[GOAL OF THE EXERCISE] Taking each line of the material below in turn, count those containing the string "tinyb". Provide the number alone.

[EXTRACTED DATA]
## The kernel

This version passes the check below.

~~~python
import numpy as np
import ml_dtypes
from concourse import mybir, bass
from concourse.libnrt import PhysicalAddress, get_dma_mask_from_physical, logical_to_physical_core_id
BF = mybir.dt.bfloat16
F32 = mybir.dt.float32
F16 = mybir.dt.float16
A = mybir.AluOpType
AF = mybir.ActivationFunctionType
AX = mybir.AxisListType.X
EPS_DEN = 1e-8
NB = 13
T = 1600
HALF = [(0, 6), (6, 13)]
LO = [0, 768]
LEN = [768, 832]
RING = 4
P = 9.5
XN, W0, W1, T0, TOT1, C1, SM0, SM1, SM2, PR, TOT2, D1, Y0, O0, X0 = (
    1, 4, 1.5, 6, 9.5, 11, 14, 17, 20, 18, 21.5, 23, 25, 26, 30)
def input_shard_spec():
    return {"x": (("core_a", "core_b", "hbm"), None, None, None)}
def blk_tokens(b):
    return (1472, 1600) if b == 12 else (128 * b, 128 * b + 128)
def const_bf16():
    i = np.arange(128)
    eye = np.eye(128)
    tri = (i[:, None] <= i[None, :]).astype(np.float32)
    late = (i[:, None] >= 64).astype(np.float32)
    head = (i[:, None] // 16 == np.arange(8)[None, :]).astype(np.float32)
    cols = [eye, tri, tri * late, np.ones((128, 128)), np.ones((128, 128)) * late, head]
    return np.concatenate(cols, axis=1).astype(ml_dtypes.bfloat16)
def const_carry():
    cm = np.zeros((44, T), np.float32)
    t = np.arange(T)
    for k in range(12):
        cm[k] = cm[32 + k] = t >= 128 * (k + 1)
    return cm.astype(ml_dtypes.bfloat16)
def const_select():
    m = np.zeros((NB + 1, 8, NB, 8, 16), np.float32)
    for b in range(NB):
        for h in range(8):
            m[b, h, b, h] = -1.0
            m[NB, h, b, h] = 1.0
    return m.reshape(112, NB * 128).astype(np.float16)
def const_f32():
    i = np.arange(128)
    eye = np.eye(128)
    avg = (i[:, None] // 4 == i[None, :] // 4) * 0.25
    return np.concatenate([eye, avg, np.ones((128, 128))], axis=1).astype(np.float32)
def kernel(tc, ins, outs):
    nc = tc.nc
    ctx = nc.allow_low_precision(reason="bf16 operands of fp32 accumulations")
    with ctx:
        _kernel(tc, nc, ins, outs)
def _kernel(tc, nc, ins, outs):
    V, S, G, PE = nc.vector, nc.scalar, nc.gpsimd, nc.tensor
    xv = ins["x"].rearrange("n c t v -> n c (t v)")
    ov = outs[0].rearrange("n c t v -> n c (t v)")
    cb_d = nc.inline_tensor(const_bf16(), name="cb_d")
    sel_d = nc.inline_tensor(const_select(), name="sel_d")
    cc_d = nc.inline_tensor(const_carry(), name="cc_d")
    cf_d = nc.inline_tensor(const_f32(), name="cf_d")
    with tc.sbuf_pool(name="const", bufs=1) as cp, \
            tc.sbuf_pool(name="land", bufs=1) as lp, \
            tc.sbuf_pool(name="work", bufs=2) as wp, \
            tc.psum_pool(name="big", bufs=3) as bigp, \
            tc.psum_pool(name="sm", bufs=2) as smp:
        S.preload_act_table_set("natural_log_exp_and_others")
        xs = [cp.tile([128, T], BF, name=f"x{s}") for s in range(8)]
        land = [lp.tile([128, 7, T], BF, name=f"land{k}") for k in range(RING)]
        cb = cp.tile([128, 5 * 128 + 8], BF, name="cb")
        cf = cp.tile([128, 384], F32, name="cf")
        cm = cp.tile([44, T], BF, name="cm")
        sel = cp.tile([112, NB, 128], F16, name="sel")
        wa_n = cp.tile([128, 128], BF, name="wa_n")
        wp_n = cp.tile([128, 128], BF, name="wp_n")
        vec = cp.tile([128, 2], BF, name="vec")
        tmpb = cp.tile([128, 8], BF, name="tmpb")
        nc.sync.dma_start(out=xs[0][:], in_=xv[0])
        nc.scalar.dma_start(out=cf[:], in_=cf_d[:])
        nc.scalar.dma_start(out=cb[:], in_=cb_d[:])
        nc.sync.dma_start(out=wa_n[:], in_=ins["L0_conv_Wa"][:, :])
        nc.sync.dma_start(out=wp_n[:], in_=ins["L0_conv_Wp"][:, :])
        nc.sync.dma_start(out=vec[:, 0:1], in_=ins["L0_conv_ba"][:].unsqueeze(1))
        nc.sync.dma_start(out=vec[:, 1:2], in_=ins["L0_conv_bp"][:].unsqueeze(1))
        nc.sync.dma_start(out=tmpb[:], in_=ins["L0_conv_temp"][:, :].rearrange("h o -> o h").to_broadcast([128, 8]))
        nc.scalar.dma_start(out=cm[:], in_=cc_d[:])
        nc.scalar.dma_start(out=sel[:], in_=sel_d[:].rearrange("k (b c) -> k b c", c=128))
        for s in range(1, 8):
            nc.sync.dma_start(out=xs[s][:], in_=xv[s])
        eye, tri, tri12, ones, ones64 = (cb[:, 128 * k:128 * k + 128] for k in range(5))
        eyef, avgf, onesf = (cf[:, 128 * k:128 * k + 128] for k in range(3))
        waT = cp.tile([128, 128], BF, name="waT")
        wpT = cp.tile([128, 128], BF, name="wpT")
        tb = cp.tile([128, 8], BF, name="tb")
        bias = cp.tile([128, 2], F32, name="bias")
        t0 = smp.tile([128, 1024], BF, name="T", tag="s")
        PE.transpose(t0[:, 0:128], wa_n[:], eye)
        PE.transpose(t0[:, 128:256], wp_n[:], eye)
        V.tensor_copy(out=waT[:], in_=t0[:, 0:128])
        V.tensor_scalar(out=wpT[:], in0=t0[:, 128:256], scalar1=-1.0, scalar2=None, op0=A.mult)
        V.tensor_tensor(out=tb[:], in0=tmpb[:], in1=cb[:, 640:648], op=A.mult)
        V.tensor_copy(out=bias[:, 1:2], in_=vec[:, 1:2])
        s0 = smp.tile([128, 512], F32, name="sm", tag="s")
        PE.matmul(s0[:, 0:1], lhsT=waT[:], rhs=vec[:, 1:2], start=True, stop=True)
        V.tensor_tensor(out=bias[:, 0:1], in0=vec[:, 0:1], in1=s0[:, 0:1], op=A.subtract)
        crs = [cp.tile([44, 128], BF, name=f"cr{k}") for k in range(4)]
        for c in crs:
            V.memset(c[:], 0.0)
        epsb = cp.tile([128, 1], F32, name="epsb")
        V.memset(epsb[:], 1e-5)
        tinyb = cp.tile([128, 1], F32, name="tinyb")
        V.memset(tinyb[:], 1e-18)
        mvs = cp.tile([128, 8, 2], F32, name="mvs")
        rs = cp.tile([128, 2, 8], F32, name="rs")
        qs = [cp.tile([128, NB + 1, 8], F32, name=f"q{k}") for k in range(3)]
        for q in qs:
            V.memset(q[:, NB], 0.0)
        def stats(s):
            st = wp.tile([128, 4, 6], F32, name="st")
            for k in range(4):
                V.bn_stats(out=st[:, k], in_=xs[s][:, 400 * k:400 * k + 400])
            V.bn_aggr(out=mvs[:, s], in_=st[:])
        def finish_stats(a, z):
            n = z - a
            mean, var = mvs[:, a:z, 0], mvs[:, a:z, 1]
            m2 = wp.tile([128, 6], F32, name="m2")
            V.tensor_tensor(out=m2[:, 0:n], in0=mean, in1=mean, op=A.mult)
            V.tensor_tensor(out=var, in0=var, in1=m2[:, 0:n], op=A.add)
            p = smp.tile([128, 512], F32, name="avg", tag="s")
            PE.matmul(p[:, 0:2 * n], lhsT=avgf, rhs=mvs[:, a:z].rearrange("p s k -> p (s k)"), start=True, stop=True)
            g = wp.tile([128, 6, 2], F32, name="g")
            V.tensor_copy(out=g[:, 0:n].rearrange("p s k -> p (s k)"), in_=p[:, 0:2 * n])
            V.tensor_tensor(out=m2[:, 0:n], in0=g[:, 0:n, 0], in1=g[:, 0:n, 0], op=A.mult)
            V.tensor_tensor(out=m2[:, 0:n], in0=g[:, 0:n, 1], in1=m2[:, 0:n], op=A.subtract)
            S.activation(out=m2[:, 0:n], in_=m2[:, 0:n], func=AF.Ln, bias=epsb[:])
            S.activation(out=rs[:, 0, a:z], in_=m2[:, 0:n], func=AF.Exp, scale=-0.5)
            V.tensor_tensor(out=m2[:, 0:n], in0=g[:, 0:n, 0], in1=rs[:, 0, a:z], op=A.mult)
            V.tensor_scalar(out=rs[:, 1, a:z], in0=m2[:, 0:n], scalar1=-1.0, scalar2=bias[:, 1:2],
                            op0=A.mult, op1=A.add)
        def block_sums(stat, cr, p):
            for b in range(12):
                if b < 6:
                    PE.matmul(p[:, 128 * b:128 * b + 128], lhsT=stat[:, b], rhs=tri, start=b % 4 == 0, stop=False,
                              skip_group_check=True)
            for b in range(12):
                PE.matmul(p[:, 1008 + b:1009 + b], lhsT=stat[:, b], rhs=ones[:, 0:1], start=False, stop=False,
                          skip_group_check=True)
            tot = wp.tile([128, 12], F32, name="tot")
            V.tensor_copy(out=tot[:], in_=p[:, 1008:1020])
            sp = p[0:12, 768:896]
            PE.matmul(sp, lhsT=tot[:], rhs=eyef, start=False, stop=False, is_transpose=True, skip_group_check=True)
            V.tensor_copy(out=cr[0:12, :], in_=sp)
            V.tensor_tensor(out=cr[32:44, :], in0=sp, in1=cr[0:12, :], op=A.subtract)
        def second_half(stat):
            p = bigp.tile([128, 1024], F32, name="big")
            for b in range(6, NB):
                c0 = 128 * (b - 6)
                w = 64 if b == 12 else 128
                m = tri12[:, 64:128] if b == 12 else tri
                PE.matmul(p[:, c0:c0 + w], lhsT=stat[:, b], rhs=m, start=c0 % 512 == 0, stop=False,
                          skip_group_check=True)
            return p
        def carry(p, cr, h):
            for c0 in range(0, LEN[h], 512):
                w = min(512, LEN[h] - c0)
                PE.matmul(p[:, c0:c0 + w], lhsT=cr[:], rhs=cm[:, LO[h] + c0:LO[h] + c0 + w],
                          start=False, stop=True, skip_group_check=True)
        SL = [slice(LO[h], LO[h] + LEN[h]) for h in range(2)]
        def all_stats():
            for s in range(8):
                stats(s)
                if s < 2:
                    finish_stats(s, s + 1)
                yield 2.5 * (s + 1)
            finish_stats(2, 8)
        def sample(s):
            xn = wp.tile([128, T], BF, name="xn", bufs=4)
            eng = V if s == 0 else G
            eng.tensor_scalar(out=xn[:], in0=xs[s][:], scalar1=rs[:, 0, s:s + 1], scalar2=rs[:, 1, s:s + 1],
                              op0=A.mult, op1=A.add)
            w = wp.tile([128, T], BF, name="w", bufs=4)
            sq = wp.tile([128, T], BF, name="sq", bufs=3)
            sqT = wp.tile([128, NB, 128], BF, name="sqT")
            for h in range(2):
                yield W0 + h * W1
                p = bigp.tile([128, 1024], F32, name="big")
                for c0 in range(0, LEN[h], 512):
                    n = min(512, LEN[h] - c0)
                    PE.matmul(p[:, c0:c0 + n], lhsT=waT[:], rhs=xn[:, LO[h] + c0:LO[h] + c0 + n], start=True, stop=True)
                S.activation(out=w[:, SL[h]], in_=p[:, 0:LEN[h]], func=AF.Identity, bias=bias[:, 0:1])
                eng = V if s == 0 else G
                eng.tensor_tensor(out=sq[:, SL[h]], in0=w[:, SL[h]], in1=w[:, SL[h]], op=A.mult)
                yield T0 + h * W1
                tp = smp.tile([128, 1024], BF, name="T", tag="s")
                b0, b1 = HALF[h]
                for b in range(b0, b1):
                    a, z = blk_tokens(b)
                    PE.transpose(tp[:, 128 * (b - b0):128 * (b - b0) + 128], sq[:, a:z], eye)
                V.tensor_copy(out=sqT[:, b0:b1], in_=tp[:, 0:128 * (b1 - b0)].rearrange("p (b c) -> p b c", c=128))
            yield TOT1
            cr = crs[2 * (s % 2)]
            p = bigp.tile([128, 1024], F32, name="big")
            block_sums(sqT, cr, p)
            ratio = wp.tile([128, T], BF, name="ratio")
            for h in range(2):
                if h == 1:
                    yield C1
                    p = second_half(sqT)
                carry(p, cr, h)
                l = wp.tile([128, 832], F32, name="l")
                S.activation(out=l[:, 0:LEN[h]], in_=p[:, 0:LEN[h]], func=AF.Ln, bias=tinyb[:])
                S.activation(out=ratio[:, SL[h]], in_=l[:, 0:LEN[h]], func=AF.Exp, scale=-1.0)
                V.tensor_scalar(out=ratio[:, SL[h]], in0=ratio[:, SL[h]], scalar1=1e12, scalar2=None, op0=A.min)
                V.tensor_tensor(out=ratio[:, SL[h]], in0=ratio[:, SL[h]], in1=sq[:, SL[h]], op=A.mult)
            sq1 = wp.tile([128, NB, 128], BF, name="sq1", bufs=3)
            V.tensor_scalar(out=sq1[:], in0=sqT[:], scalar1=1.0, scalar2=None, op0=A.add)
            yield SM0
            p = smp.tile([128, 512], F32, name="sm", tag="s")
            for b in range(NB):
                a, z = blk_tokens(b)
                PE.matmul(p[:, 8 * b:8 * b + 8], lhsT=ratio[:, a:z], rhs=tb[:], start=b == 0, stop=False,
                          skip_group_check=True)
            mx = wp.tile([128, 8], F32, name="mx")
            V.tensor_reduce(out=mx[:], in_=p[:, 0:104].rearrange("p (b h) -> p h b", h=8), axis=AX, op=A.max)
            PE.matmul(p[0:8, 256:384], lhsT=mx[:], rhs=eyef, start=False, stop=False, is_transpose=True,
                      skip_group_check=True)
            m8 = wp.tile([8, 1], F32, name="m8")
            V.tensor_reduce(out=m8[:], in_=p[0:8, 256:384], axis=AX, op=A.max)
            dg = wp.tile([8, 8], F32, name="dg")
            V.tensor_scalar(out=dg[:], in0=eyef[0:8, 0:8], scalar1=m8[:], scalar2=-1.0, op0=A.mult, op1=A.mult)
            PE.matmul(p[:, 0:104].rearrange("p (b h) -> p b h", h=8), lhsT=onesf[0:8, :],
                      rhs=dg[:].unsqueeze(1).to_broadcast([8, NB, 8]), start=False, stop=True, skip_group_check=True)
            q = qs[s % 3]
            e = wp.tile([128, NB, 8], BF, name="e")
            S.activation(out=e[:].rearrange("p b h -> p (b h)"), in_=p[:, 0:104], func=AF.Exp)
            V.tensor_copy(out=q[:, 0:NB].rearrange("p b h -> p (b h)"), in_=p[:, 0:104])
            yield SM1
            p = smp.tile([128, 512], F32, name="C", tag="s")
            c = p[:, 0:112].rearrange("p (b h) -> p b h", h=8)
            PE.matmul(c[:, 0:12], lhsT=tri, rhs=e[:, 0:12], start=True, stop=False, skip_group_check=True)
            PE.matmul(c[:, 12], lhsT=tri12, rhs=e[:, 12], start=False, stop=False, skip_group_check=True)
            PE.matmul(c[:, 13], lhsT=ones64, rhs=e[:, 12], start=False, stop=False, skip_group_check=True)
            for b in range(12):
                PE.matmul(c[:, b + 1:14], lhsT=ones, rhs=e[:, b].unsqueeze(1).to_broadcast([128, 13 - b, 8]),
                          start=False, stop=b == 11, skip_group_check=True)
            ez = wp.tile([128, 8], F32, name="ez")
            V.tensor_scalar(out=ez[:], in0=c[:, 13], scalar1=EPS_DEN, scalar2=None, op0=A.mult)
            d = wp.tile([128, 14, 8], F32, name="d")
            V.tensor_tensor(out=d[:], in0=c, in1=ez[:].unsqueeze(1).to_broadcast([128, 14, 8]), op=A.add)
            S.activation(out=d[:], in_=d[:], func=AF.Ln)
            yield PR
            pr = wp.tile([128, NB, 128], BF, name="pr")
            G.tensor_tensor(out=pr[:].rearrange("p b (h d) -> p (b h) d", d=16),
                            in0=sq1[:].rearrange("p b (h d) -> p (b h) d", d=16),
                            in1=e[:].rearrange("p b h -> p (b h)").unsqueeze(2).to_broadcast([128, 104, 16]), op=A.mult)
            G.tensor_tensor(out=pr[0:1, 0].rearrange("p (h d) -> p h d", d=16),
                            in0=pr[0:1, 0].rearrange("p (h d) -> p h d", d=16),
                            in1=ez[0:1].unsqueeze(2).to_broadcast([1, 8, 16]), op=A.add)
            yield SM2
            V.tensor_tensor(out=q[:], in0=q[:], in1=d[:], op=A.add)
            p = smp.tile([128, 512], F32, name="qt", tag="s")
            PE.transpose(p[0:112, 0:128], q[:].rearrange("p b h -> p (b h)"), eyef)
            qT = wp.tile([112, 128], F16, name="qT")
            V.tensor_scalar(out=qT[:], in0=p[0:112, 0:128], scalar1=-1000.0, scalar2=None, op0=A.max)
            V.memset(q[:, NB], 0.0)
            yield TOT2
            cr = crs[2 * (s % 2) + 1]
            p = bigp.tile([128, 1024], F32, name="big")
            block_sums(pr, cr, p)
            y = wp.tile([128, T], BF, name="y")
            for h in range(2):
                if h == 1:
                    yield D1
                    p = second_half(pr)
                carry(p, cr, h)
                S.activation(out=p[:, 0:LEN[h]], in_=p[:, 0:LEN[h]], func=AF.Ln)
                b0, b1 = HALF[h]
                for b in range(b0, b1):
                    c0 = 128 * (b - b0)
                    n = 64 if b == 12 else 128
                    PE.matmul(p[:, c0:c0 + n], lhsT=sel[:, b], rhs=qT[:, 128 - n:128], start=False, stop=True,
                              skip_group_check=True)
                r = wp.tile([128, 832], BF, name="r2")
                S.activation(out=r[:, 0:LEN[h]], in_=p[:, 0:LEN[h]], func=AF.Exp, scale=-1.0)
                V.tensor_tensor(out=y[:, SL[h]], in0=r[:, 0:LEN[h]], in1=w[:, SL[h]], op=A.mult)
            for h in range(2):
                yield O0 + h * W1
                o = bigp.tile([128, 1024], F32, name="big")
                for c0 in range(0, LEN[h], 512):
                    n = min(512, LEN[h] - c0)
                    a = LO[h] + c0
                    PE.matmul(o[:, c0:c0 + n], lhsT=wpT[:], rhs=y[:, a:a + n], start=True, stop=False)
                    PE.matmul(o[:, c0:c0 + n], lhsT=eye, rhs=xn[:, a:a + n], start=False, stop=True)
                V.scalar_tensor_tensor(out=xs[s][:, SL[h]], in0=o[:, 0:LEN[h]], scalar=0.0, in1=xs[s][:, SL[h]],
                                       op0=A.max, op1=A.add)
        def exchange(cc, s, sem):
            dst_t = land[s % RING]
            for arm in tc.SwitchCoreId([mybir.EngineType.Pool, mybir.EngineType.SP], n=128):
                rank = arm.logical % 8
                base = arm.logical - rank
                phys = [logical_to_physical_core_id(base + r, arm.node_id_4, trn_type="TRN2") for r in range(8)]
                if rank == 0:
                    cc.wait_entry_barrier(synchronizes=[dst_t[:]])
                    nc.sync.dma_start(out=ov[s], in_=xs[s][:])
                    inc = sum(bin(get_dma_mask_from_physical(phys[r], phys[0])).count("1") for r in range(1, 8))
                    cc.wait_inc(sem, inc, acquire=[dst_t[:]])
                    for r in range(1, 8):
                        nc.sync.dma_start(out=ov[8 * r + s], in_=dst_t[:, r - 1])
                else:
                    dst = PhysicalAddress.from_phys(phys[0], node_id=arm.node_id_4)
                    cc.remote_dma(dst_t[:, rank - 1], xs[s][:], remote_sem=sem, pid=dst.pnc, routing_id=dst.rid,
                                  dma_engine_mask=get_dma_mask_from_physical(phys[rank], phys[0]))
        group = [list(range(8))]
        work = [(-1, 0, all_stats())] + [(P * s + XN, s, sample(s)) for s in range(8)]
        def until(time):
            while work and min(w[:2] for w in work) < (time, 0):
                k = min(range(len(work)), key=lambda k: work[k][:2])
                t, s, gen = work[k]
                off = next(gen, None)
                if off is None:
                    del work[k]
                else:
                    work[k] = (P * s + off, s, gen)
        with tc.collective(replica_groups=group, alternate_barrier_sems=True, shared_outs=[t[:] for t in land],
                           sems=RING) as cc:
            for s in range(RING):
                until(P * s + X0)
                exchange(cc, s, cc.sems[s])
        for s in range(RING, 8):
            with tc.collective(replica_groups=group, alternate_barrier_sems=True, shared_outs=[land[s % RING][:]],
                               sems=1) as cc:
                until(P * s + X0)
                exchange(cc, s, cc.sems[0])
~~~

[RESULT OF THIS TASK] 3